İslamcılar bir süredir milliyetçi şemiyenin altında dolaşıyorlar. İdeolojik angajmanlarına daha uygun olmasına rağmen din kardeşliğinden de pek söz etmiyorlar. Hoş, etseler de inandırıcı olma şansları kalmadı. Din, insanlar arası ilişkideki bağlayıcı rolünü çoktan yitirdi. Önce Arap Baharı ülkelerinde son olarak da Türkiye’de bir daha görüldü ki insanları ortak inanç etrafında toplama beyhude bir çaba.

İslamcılar arkaik düşüncelerden beslendiği için Türkiye ayağının siyaset yaparken kullanabileceği tek malzeme müslümanlıkla ırkçılığın Türkçesi olan Türk İslam Sentezi. Bu konuda, Fatih Yaşlı’nın Çarşamba yazısında literatürlerinden örneklerini verdiği çok sayıda yazılmış şiirleri, söylenmiş sözleri de var. Şu sıra sesi gür çıkan (AKP) diğerlerini (MHP) bu yırtık şemsiyenin altında toplayacak.

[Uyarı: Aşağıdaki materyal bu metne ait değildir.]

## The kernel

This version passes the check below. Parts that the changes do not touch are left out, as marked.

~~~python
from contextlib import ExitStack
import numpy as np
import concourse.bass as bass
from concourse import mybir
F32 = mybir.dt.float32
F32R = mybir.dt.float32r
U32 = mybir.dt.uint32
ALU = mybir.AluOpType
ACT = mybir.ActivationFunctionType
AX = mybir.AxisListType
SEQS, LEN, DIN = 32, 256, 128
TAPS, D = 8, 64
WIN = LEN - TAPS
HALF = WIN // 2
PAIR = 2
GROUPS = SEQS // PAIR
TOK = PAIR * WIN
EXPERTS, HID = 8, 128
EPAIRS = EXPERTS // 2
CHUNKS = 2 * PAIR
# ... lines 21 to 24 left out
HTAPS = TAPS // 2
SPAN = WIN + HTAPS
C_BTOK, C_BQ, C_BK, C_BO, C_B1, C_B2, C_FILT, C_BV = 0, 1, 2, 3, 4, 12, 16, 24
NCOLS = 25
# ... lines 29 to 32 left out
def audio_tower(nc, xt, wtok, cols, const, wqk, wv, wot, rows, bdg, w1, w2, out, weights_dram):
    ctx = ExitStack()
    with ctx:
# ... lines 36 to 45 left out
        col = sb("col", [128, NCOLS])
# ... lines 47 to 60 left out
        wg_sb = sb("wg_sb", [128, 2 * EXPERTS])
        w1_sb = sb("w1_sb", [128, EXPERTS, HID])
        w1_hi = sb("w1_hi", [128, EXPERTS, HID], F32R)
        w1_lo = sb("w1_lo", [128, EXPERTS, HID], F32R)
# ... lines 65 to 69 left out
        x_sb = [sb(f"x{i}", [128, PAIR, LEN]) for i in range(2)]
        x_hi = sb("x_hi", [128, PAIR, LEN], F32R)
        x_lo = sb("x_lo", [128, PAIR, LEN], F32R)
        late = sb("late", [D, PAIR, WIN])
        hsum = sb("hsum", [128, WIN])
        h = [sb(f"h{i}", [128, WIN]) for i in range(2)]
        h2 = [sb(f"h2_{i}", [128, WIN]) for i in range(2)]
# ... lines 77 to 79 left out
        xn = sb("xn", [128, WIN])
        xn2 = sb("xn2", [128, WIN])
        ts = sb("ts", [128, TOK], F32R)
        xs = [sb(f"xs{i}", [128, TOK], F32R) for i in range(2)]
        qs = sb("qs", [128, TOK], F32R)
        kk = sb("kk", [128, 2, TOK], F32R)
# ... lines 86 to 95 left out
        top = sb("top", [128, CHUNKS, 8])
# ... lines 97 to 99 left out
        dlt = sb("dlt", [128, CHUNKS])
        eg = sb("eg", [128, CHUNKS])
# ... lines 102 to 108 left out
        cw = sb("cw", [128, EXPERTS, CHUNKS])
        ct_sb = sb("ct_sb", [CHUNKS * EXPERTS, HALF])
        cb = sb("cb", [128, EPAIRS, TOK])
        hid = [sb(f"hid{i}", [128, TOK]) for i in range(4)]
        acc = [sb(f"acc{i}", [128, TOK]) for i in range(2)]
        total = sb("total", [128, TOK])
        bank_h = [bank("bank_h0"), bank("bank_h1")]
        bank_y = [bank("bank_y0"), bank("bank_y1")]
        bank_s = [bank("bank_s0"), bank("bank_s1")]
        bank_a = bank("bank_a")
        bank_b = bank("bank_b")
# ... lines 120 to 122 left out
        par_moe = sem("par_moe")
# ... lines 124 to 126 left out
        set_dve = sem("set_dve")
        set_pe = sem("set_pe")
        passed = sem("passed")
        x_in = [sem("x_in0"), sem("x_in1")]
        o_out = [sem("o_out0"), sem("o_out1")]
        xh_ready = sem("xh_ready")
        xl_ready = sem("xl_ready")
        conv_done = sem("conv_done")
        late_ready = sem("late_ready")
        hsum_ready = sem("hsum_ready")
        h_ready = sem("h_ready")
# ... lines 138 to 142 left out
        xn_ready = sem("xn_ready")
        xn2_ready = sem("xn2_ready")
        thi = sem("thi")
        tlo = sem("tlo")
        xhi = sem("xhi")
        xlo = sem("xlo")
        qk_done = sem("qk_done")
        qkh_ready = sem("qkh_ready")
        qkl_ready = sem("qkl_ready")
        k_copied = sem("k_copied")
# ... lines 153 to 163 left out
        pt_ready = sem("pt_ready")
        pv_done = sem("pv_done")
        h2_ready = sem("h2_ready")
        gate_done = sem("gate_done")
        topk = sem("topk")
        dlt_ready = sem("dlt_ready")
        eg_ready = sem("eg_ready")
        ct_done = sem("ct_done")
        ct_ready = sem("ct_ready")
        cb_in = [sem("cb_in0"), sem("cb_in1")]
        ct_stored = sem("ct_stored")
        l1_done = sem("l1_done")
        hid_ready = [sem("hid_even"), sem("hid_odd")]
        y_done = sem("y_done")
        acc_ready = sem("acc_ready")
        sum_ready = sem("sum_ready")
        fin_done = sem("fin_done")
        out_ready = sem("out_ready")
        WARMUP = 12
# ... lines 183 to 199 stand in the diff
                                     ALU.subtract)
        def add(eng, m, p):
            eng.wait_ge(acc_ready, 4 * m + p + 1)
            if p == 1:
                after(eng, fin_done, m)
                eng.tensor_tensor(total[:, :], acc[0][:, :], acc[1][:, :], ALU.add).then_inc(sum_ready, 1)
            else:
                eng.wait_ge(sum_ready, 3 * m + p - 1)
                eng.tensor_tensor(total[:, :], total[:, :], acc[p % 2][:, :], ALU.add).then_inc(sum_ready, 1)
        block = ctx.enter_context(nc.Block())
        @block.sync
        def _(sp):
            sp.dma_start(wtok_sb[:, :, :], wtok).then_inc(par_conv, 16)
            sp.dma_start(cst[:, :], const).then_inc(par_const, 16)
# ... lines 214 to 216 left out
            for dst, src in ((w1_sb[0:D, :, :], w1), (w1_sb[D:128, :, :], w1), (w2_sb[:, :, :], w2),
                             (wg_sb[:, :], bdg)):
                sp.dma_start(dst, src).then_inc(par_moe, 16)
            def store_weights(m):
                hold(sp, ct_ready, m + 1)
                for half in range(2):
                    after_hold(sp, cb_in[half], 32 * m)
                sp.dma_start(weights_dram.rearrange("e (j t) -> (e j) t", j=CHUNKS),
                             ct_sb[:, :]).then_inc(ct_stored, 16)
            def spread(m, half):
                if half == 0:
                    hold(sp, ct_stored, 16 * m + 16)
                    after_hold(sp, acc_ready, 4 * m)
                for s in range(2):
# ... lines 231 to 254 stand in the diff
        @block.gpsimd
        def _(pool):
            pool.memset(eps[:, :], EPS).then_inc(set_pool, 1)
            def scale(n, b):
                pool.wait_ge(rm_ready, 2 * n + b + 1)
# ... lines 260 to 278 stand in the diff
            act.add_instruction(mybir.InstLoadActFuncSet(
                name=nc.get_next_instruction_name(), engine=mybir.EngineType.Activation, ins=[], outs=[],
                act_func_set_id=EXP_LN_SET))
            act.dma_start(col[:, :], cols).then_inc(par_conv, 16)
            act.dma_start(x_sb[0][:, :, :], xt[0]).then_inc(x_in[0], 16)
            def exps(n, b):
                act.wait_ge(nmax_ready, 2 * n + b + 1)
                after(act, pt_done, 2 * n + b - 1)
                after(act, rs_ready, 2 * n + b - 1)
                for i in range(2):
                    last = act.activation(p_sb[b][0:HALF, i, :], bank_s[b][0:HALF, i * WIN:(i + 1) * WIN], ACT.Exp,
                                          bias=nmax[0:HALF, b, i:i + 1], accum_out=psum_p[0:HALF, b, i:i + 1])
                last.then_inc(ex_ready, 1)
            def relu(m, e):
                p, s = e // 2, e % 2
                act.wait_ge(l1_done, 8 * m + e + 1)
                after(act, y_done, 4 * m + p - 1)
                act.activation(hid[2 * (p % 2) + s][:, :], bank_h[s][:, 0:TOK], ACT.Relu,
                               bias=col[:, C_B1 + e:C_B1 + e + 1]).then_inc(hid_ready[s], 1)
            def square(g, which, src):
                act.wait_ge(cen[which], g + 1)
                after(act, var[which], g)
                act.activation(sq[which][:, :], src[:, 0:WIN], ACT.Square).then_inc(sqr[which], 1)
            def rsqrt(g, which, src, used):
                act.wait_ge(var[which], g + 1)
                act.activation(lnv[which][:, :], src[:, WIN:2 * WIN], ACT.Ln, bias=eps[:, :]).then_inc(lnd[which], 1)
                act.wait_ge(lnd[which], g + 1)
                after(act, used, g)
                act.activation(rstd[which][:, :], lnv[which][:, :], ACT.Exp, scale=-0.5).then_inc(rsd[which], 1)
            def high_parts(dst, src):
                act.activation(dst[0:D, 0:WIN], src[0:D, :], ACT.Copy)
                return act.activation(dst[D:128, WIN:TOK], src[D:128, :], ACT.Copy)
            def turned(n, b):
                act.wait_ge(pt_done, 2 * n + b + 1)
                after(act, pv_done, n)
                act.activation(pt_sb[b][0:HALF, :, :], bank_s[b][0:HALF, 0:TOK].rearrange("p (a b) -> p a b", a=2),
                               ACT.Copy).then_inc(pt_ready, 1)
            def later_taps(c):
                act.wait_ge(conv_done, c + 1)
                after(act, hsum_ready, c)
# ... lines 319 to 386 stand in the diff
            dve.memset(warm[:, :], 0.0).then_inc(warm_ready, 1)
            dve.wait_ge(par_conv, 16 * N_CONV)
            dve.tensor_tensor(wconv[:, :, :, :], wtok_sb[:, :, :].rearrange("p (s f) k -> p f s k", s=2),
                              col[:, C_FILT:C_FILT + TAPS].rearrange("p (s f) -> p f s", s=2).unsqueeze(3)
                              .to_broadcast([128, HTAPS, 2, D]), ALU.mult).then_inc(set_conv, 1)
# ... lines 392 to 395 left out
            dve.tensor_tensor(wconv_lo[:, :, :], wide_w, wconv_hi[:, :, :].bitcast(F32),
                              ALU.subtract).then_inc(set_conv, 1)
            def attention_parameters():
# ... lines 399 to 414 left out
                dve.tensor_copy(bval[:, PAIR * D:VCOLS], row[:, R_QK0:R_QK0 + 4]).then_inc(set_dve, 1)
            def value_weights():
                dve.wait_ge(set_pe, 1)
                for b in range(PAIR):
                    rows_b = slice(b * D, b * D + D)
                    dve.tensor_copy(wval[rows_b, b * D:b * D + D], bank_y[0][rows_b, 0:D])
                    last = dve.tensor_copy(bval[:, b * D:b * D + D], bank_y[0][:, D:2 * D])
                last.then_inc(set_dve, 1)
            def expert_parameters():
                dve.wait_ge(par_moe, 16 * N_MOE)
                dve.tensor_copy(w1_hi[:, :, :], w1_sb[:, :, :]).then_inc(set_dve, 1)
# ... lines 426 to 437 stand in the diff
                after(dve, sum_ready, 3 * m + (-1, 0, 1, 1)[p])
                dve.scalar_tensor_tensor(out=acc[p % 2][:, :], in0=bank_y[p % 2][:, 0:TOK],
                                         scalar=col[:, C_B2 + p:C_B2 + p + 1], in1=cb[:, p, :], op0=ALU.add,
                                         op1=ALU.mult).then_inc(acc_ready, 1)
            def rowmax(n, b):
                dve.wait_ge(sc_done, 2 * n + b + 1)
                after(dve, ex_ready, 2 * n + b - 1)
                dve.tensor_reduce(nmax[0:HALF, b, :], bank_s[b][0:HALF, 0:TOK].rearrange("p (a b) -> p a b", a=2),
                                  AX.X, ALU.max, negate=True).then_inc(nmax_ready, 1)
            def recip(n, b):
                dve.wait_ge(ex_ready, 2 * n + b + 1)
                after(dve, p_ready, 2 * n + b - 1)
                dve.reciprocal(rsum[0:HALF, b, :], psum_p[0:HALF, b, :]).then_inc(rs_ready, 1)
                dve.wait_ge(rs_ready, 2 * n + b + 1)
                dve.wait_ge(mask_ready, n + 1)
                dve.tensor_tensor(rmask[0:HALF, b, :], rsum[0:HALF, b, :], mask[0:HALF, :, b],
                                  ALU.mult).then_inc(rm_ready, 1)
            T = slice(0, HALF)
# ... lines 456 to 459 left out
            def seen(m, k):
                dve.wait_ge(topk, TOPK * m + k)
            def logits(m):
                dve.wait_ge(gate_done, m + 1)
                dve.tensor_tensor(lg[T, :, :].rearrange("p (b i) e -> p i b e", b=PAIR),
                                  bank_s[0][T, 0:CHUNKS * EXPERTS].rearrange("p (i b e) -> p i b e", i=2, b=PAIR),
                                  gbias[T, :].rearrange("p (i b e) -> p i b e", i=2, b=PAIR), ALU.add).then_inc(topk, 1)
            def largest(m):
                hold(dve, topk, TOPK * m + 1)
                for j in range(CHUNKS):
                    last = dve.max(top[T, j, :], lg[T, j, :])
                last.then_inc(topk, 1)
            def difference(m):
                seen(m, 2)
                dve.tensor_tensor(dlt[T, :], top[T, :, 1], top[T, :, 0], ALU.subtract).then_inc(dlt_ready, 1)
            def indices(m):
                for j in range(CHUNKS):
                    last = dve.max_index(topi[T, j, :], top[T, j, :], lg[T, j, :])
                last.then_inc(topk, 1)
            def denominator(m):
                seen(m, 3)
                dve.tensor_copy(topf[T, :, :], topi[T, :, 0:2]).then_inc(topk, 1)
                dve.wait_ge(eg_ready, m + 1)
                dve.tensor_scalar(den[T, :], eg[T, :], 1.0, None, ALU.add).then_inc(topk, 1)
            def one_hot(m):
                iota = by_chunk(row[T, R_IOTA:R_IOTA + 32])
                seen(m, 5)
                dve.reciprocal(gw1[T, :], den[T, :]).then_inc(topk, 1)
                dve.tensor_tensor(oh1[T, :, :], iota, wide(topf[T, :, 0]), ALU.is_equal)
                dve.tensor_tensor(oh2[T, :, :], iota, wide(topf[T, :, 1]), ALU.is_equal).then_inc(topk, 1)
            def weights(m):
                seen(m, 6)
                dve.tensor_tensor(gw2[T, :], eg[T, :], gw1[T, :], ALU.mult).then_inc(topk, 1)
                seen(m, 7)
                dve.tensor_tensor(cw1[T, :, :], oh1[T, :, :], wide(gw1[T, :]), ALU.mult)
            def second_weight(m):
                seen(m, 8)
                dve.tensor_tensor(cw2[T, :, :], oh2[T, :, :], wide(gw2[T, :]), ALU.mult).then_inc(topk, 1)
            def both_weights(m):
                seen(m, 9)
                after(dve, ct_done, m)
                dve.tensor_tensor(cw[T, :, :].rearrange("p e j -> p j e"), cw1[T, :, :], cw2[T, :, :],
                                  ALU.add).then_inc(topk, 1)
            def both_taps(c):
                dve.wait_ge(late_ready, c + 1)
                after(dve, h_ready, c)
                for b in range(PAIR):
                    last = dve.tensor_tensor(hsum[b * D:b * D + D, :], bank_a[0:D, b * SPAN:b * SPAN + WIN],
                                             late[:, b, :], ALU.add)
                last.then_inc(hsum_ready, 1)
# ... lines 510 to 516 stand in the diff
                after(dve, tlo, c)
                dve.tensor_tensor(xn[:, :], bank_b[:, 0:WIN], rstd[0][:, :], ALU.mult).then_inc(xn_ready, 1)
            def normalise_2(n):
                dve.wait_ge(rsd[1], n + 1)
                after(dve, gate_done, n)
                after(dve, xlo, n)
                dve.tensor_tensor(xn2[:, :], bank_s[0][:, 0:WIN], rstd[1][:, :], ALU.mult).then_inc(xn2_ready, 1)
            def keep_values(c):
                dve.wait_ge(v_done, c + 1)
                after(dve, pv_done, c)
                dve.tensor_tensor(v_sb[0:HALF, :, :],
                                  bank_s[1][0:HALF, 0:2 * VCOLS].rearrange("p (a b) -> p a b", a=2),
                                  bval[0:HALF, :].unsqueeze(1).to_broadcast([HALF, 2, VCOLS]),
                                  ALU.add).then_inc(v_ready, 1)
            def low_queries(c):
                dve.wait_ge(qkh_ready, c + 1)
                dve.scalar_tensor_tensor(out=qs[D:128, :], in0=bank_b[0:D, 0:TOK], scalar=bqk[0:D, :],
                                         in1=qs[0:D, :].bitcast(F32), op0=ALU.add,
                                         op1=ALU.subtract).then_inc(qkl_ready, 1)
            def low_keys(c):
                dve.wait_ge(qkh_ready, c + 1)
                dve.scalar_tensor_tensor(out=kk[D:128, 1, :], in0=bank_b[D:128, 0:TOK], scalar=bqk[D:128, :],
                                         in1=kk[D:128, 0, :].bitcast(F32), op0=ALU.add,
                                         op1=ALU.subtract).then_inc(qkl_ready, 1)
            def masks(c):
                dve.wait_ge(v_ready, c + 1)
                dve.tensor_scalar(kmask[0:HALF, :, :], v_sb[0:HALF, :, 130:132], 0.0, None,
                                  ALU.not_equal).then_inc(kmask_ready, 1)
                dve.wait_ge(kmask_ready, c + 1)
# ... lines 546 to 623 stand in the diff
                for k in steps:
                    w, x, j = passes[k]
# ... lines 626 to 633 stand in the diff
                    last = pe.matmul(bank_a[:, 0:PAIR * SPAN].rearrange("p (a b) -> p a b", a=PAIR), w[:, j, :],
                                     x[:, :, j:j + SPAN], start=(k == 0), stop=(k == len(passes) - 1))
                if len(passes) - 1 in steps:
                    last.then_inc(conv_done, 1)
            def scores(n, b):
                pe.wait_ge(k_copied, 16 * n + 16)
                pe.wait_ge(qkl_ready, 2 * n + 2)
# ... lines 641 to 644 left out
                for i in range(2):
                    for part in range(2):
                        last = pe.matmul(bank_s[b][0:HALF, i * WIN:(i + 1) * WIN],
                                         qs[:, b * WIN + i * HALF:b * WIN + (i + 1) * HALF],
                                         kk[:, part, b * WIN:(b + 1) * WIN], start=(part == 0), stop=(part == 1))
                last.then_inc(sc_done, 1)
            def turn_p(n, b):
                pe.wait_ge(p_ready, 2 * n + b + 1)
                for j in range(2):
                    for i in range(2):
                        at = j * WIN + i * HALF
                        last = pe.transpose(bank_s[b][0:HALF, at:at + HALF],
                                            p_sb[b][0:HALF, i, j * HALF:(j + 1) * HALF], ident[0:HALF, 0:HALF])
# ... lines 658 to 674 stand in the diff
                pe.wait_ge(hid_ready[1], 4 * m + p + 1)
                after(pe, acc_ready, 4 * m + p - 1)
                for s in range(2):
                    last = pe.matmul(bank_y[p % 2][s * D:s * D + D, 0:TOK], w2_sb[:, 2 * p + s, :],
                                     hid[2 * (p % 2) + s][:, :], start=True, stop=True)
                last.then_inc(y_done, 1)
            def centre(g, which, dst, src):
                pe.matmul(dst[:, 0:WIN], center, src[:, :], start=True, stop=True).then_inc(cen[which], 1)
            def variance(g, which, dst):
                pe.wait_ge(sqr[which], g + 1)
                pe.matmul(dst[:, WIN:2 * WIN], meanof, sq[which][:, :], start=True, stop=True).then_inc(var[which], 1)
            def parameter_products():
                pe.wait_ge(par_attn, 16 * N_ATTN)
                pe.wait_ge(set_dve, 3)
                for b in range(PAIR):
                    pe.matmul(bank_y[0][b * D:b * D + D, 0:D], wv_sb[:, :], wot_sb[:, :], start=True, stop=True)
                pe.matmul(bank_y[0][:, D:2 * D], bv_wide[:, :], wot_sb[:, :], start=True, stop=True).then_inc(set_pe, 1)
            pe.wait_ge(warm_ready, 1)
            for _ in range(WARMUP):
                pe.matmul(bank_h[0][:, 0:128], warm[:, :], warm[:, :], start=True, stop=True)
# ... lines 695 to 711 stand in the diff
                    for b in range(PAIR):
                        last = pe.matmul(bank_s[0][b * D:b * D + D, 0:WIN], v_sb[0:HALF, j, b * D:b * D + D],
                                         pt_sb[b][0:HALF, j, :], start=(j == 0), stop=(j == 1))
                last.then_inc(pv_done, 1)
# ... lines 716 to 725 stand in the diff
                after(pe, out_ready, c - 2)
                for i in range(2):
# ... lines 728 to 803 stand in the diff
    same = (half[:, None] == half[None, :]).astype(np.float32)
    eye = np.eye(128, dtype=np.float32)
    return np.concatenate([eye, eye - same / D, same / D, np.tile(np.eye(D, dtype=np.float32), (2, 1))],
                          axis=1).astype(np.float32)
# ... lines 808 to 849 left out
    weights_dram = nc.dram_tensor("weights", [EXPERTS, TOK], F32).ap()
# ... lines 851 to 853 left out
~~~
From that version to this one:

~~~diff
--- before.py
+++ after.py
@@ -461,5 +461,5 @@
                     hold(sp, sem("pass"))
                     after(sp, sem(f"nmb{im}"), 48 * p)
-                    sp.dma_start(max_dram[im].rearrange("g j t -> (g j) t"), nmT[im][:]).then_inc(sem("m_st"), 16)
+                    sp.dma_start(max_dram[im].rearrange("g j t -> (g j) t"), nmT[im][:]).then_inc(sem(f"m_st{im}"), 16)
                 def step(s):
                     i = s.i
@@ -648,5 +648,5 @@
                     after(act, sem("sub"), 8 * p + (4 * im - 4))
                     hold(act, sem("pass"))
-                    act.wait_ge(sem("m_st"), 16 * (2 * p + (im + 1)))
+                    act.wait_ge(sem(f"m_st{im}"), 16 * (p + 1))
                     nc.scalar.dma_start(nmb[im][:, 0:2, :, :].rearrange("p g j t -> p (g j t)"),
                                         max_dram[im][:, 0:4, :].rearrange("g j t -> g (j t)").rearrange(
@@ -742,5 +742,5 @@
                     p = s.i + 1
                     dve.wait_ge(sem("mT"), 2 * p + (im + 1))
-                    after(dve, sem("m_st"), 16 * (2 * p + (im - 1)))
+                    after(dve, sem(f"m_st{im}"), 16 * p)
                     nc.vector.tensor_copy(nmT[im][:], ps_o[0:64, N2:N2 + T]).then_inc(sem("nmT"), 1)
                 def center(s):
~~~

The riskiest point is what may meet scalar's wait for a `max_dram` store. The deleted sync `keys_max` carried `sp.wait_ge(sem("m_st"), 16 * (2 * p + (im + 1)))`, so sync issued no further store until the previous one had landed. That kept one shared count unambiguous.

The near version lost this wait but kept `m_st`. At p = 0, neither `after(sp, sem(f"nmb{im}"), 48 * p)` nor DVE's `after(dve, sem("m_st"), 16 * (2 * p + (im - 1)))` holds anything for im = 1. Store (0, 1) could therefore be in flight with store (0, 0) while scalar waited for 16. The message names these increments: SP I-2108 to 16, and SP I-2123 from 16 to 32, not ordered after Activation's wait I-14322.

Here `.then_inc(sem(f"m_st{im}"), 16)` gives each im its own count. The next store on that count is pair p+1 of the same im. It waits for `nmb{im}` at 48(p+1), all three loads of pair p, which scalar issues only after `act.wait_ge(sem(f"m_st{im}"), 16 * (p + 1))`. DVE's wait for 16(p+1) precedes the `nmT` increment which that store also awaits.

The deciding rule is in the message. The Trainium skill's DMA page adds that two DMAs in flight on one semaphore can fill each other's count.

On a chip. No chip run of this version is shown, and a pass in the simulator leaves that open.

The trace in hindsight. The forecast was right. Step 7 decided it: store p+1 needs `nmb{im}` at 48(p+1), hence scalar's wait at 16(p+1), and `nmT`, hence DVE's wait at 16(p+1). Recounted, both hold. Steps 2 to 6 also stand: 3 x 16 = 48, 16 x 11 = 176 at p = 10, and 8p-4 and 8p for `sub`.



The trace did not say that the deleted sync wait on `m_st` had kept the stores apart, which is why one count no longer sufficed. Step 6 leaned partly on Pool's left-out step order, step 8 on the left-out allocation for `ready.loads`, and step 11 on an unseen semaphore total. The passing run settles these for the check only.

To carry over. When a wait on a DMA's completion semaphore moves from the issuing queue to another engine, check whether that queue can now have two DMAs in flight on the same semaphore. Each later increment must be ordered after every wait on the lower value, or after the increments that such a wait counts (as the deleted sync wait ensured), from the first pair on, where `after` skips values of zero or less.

Beri tarafta, kendini din ve milliyet gibi soyut aidiyetler dışında hayatı yaşama biçimine göre konumlandıran, ortak değeri laiklik olan farklı ideolojiler bir arada toplanma zorunluluğu ile karşı karşıya. Burada insan/toplum ilişkisi, tayin edilmiş kurallarla değil, diğerini hazmedebilmeyi sağlayan kültürel değerlerle belireniyor. Ölüsüne küfredenle aynı apartmanda oturmak istemeyen ya da diğeri, kendine yeni bir yaşam alanı aramak durumunda. Artık ülkelerin değil, şehirlerin, mahallelerin sınırları hepimizin tanıklığında buna göre çiziliyor. Korunması gereken sınır, kimse için yaşam alanlarından ötede değil. Hayatın öznesi olduğunu fark eden hiç kimse, kendi tercihini gözetmeyen bir devleti, ulusu, dini uğruna ölecek değerlerin toplamı olarak görmüyor. Küresel insan, eninde sonunda gerçeğin yanında görülecek. Bu süreçte şu serzenişi daha sık duyacağız.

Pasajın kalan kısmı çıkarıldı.